*YOUR INSTRUCTIONS*
Go through the material below line by line and count those containing "Result". Write the count and nothing more.

*SUPPLIED DATA*
--------------------------------

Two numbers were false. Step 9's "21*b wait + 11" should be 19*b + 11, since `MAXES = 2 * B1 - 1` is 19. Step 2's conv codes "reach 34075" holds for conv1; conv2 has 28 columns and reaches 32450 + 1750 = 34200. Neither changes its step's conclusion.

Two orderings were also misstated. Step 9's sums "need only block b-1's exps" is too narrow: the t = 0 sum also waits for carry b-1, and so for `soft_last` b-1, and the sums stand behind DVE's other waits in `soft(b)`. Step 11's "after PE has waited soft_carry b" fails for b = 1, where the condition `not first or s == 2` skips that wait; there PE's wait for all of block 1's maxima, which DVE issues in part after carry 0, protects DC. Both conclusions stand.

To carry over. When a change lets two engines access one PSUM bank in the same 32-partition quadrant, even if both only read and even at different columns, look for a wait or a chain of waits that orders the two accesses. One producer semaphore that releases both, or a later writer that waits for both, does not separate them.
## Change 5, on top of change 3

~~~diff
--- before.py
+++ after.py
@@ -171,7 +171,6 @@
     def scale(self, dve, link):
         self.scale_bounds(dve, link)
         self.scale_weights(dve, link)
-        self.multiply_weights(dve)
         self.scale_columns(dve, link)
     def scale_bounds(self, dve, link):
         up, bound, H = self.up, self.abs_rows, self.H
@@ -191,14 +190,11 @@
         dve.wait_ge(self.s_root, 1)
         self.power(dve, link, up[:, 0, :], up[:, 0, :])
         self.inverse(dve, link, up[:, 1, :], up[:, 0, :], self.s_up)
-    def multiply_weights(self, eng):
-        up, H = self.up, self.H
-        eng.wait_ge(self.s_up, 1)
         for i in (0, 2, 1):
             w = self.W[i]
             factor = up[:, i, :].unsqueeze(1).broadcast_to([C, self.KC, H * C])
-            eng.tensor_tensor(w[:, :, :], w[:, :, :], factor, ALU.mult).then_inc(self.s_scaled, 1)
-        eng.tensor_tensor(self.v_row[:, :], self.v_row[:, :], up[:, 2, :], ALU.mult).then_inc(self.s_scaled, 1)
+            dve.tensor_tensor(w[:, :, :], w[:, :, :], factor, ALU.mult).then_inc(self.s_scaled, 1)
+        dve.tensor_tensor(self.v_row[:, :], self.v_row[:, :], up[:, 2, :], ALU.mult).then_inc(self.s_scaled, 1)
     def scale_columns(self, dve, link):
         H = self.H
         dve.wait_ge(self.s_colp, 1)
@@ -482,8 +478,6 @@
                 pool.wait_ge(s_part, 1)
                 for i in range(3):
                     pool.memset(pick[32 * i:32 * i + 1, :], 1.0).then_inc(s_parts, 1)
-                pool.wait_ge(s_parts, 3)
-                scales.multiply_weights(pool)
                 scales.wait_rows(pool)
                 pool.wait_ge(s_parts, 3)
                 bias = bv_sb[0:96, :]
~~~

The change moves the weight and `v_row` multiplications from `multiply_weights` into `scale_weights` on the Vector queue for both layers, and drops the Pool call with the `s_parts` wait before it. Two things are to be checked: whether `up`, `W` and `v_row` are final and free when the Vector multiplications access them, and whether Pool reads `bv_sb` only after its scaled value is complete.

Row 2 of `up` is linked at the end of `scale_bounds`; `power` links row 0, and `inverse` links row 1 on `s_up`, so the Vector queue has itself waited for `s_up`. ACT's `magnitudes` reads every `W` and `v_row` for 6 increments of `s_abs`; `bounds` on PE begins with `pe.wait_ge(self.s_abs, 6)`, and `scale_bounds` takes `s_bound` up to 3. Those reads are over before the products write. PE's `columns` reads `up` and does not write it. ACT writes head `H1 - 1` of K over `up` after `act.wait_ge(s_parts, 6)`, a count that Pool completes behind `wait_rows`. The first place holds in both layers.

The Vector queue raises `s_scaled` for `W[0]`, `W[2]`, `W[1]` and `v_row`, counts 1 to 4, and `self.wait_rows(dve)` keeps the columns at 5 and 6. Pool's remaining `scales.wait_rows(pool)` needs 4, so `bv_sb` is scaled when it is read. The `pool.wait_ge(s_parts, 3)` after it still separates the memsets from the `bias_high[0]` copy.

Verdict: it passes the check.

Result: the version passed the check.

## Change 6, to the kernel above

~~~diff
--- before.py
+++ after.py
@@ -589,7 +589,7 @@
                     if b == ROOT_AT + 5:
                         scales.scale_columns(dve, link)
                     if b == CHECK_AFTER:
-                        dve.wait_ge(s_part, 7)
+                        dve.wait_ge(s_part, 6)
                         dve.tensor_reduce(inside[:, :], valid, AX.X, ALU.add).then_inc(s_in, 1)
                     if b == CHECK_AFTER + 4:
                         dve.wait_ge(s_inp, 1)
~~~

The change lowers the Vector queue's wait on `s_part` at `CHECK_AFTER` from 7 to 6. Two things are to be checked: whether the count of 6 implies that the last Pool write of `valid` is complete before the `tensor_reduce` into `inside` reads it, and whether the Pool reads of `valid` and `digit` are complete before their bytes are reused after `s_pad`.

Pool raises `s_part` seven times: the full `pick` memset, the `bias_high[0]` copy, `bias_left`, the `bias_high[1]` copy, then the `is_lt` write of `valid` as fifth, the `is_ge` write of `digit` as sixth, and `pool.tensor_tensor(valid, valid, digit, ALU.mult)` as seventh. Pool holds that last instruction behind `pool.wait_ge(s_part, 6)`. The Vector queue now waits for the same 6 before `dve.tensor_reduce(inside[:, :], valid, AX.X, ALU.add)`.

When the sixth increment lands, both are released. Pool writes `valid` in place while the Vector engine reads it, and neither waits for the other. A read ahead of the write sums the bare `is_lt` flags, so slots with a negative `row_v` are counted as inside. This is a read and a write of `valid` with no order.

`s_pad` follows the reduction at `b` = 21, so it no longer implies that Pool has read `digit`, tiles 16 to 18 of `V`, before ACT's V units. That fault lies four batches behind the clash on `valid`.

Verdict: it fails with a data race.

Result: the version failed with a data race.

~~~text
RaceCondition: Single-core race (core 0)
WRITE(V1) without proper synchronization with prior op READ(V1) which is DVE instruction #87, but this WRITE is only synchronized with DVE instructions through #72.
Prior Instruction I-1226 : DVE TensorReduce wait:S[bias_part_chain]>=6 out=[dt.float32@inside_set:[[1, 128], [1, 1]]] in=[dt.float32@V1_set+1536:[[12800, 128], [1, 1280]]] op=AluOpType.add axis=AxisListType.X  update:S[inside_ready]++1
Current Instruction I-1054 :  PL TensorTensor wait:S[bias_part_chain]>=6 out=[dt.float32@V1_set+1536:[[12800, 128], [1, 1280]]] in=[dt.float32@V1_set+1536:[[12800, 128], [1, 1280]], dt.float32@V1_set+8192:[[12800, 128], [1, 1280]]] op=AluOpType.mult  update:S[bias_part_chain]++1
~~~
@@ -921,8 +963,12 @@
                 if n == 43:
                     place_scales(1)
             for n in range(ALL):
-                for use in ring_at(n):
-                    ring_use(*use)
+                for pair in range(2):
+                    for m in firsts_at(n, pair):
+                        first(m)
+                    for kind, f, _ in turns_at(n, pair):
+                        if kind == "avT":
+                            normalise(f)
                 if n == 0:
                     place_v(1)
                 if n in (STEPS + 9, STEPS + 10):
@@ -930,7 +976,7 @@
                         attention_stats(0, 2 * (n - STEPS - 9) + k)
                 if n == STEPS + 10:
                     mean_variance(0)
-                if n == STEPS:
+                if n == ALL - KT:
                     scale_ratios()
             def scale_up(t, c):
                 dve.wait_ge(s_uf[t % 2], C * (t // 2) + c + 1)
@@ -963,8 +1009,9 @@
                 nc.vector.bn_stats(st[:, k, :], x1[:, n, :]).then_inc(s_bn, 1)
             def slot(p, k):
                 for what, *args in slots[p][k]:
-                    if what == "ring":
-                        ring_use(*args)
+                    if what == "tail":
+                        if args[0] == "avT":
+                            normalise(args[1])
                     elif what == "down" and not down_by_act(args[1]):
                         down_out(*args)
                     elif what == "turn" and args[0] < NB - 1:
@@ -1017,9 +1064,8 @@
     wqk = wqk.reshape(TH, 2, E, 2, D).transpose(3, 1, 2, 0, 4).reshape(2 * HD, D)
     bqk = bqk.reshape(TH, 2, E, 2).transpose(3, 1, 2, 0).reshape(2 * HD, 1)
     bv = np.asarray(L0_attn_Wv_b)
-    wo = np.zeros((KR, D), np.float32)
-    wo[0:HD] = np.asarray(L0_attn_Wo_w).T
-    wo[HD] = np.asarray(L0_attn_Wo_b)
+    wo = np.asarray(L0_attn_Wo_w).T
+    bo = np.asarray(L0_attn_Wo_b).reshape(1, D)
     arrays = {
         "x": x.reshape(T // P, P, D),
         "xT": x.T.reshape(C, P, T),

--------------------------------

*SOLUTION*
2